Areas for Improvement:
• The authors used experimental data from a prior publication to calibrate their model of the BKCa current. As indicated in the manuscript, these data are for channel activity measured in a heterologous expression system (Xenopus oocytes). A similar principle applies to other major ion channels/pumps/etc. Is it possible there might be relevant sex-specific differences in these players as well? In the context of the present work, this feels like an important potential caveat to highlight, in case male/female differences in the activity of BKCa or other currents might influence model-predicted differences (e.g., the relative importance of KV1.5 and KV2.1). This should be discussed, and, if possible, related to the elegant sensitivity analysis presented in Fig. 5C (which shows, for example, that the models are relatively insensitive to variation in GBK).

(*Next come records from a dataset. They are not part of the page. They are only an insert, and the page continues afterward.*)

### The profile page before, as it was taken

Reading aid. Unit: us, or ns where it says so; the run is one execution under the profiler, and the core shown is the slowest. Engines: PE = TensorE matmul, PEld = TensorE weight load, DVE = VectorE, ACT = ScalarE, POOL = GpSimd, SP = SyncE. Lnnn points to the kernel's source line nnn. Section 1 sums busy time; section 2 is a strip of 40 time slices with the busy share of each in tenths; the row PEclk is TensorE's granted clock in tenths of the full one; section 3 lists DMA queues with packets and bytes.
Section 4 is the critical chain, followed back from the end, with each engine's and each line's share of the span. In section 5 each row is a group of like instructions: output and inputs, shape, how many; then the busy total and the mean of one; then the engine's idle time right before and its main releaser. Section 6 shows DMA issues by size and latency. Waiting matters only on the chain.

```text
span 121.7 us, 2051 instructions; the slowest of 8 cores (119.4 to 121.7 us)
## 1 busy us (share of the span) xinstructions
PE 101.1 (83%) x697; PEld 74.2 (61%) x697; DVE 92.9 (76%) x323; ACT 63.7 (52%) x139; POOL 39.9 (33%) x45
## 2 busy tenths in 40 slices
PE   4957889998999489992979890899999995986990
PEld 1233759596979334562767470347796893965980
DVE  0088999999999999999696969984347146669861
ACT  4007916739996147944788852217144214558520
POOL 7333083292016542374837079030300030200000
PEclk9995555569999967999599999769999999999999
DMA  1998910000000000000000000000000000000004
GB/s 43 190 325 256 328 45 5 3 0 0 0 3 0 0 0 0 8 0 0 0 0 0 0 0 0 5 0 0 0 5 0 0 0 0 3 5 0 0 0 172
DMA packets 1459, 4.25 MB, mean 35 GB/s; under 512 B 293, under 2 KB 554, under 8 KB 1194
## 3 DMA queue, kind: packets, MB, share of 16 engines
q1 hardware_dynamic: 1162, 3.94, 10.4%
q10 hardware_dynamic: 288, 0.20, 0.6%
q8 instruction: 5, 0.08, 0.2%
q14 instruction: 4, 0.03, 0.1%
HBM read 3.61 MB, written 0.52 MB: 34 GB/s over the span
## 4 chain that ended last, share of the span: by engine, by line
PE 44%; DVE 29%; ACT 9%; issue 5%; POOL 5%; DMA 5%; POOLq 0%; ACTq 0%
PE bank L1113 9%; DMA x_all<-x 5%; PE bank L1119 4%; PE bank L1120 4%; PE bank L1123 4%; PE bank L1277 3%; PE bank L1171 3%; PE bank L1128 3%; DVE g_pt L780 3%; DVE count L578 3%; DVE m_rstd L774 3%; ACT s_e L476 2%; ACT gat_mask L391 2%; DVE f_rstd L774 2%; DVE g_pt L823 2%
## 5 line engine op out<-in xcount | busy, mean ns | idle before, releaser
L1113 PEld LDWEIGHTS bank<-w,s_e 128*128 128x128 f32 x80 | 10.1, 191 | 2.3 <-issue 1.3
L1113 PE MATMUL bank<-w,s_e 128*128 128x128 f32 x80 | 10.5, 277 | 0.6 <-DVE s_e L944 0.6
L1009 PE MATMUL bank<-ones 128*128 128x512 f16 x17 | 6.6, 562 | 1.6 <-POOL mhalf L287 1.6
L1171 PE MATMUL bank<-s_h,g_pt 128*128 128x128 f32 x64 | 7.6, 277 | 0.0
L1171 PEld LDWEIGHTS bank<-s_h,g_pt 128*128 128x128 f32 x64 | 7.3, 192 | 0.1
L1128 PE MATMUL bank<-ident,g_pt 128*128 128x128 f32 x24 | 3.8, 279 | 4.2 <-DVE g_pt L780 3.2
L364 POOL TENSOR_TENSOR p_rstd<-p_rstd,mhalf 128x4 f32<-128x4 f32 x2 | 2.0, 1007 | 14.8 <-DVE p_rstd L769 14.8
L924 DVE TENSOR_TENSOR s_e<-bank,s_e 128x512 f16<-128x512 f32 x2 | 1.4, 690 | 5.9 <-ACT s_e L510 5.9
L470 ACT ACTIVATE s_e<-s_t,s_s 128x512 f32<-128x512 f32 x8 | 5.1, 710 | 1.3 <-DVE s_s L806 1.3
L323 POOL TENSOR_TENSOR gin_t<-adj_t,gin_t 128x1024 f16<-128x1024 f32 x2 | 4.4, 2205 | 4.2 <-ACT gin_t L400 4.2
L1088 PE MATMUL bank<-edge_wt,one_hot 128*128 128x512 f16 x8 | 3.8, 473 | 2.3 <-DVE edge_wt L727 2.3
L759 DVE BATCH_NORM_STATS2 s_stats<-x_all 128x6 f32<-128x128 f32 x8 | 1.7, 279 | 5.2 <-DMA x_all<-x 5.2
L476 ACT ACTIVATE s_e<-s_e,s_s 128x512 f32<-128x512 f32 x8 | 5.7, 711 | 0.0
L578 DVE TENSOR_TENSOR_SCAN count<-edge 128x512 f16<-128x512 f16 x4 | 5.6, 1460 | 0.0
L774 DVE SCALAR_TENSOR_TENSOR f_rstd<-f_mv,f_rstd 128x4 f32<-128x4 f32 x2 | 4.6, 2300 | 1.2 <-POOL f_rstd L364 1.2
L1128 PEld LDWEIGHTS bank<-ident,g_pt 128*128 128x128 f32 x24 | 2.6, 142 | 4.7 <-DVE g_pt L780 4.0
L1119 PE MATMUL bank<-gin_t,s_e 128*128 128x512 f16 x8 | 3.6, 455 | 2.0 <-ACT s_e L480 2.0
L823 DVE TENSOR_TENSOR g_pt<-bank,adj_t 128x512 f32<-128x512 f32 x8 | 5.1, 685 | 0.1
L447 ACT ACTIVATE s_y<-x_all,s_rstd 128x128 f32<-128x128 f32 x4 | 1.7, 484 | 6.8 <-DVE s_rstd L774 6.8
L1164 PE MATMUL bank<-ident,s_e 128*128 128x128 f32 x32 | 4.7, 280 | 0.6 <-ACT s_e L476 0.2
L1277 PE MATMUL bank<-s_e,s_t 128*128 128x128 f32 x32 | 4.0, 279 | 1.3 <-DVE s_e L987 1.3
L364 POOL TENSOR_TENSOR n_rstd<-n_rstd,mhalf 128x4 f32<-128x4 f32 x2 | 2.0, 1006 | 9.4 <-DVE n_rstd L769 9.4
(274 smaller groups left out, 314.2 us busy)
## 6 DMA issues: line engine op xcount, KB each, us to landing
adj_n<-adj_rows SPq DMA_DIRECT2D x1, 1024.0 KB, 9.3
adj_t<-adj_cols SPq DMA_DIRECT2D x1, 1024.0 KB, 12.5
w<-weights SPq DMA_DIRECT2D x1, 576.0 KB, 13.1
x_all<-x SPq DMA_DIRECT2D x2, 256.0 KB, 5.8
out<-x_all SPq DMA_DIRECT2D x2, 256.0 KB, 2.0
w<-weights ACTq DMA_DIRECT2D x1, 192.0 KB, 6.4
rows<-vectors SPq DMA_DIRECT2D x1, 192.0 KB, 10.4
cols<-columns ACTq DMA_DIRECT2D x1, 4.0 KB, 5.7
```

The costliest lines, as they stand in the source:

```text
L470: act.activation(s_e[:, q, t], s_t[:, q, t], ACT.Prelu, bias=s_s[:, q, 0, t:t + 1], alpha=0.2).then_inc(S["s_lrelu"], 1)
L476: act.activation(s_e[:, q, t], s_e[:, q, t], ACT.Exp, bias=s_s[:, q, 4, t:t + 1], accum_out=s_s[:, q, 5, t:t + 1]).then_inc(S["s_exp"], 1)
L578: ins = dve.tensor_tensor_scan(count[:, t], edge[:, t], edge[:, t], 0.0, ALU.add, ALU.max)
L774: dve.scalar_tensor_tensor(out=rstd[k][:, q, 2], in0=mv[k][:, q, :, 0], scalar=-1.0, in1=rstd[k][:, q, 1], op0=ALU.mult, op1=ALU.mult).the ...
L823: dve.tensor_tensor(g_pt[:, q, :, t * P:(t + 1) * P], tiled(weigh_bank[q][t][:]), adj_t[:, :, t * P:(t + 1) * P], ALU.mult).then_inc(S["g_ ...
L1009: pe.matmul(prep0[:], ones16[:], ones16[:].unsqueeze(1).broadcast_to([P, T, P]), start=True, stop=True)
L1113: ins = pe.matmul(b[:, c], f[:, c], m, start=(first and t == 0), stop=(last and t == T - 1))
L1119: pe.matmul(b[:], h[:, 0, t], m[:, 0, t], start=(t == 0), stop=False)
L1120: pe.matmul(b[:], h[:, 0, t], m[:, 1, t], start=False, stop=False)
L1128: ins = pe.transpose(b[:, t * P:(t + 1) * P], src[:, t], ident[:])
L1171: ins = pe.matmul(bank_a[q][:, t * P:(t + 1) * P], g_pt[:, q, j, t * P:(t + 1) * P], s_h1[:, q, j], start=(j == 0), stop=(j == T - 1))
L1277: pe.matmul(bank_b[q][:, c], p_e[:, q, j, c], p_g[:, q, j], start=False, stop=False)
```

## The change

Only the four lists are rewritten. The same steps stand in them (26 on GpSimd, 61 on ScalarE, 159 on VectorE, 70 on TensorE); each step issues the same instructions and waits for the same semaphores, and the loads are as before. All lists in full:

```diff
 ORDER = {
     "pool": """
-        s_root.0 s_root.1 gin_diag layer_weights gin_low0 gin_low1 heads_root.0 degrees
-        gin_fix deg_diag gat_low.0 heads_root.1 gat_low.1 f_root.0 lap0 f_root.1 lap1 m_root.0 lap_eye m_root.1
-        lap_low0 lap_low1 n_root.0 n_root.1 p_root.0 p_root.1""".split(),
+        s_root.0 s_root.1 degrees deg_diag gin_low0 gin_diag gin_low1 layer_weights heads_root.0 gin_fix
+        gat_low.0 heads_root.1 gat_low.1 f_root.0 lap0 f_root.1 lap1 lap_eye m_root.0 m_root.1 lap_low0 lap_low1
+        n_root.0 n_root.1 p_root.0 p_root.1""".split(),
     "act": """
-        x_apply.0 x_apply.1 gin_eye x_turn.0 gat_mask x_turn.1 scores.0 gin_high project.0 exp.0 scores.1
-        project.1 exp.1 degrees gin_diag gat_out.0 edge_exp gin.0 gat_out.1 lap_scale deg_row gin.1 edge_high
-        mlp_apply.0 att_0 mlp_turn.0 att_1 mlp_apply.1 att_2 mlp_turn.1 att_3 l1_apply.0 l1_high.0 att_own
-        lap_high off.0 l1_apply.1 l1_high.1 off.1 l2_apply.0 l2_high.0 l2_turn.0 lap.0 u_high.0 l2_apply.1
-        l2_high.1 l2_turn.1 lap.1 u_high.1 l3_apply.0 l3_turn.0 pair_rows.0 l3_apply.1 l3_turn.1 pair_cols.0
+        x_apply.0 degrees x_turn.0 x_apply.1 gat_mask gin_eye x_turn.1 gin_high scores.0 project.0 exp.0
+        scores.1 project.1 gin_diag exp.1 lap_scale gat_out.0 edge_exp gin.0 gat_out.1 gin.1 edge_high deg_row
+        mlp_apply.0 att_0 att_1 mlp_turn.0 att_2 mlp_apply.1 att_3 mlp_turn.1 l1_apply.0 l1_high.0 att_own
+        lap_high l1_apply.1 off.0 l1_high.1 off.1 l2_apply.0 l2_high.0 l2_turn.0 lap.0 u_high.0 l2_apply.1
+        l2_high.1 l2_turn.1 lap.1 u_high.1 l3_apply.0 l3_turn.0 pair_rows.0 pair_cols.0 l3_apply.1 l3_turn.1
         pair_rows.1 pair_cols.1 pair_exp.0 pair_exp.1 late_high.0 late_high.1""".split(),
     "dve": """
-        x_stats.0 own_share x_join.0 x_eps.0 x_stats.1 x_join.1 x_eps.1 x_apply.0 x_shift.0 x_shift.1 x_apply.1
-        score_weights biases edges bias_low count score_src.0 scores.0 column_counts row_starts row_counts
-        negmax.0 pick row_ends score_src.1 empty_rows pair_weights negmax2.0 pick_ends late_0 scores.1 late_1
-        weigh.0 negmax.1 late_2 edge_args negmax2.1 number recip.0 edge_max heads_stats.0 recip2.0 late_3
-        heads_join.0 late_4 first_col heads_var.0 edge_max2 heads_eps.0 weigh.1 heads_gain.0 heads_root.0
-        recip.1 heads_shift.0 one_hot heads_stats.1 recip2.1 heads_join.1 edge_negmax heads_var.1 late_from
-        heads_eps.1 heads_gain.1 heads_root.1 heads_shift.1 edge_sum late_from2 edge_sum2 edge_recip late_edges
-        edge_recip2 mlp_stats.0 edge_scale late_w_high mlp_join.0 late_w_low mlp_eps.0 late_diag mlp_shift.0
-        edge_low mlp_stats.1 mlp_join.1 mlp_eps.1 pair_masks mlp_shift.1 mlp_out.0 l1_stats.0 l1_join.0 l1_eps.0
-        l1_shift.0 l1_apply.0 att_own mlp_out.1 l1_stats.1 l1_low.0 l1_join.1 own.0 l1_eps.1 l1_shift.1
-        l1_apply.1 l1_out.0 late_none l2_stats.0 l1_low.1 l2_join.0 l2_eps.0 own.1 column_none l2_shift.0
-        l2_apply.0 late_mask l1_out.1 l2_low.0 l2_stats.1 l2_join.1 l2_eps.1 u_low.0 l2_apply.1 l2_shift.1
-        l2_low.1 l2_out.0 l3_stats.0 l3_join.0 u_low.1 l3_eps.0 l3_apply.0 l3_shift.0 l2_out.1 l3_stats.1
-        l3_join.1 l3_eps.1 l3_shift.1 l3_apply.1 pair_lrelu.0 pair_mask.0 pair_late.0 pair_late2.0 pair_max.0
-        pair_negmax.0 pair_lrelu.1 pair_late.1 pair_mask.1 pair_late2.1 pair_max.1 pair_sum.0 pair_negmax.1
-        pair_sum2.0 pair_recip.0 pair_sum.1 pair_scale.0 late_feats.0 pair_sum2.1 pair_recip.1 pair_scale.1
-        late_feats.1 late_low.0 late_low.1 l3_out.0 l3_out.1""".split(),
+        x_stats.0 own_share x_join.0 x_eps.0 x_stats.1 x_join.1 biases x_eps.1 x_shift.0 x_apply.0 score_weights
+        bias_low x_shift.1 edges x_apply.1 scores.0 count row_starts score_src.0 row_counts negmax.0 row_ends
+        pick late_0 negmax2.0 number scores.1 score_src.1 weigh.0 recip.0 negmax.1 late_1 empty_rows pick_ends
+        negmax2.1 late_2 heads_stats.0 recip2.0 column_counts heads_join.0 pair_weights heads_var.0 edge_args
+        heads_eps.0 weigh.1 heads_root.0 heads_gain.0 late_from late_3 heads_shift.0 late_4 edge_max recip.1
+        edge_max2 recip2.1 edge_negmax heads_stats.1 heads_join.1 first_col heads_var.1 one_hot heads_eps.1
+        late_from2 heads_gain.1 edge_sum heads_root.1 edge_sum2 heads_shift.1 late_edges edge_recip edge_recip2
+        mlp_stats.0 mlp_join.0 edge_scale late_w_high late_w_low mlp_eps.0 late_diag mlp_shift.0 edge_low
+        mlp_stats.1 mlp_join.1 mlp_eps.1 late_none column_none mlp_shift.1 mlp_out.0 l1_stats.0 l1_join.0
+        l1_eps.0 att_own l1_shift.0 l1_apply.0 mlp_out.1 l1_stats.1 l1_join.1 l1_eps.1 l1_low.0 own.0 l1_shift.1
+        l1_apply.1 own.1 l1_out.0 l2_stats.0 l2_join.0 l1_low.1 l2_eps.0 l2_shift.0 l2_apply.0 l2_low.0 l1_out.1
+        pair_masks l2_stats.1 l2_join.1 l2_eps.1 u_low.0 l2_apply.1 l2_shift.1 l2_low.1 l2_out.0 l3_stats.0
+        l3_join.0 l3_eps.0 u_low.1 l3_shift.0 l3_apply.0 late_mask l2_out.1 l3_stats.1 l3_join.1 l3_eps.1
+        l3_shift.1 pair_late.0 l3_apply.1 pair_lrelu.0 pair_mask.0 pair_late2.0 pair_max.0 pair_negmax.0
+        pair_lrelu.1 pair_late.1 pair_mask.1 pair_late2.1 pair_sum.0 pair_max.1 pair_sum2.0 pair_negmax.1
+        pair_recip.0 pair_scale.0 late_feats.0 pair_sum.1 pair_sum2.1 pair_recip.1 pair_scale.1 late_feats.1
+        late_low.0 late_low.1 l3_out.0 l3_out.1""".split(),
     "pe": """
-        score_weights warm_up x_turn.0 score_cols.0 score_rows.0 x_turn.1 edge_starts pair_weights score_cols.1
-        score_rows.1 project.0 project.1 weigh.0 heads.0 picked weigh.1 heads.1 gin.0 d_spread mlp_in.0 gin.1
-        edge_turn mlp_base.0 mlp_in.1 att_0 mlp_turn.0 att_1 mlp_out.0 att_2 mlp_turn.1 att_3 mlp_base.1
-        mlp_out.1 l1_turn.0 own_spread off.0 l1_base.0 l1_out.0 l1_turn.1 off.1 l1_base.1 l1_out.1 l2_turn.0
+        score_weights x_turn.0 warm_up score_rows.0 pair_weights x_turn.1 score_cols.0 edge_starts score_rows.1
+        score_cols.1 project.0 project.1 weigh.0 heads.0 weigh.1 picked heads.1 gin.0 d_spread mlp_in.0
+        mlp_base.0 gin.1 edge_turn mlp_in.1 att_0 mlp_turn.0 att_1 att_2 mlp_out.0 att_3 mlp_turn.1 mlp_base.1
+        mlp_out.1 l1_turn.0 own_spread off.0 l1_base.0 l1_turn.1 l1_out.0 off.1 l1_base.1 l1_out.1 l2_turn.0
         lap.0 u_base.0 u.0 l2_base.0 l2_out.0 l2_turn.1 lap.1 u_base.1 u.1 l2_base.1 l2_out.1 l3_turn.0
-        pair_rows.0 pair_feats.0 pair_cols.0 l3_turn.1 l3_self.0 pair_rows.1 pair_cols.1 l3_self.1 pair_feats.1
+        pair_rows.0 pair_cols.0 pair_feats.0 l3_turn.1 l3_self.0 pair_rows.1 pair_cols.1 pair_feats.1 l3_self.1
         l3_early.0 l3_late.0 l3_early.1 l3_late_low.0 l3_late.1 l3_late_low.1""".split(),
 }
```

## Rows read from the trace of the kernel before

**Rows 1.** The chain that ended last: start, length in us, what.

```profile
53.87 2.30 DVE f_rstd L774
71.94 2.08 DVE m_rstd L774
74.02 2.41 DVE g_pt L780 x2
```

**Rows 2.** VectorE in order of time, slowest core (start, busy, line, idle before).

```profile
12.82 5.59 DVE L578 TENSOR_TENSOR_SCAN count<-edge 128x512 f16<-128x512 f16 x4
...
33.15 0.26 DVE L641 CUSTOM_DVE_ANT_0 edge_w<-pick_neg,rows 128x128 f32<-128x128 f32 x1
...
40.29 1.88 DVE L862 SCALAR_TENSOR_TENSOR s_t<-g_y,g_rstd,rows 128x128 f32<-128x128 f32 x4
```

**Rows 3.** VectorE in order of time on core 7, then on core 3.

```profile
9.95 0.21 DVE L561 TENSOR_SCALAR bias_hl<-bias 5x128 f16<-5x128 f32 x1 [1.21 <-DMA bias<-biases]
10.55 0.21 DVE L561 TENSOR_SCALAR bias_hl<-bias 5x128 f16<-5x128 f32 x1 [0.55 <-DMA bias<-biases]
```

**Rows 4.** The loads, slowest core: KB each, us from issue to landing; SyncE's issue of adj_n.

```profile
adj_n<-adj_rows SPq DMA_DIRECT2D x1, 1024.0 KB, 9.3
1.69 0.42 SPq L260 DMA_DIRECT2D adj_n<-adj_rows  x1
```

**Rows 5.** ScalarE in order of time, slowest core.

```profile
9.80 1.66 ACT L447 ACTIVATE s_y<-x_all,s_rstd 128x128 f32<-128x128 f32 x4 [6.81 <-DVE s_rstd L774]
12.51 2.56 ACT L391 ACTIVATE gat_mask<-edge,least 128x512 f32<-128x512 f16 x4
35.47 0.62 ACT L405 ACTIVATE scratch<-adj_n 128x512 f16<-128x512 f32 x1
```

• The authors state that their model can be expanded to 2D/3D applications, "transitioning seamlessly from single-cell to tissue-level simulations". I would like to see more discussion of this. For example, given the modest complexity of the cell-scale model, how considerable would the computational burden be to implement a large network model of a subset of the human female or male arterial system? Are there sex-specific differences in vessel and/or network macro-structure that would need to be considered? How would this influence feasibility? Rather than a 1D cable as implemented here, I imagine a multi-scale implementation would involve the representation of myocytes wrapped around vessels. How would the behaviour of such a system differ from the authors' presented work using a 1D representation of 100 myocytes coupled end-to-end? Could these differences partially explain why the traces in Fig. 8D are smoother than those in Fig. 8C? From my standpoint, discussing these points would enrich the paper.
• The nifedipine data presented in Fig. 9 are quite compelling, and a nice demonstration of the potential power of the new models. How does this relate to what is known about the clinical male/female responses to nifedipine? Are there sex differences in drug efficacy?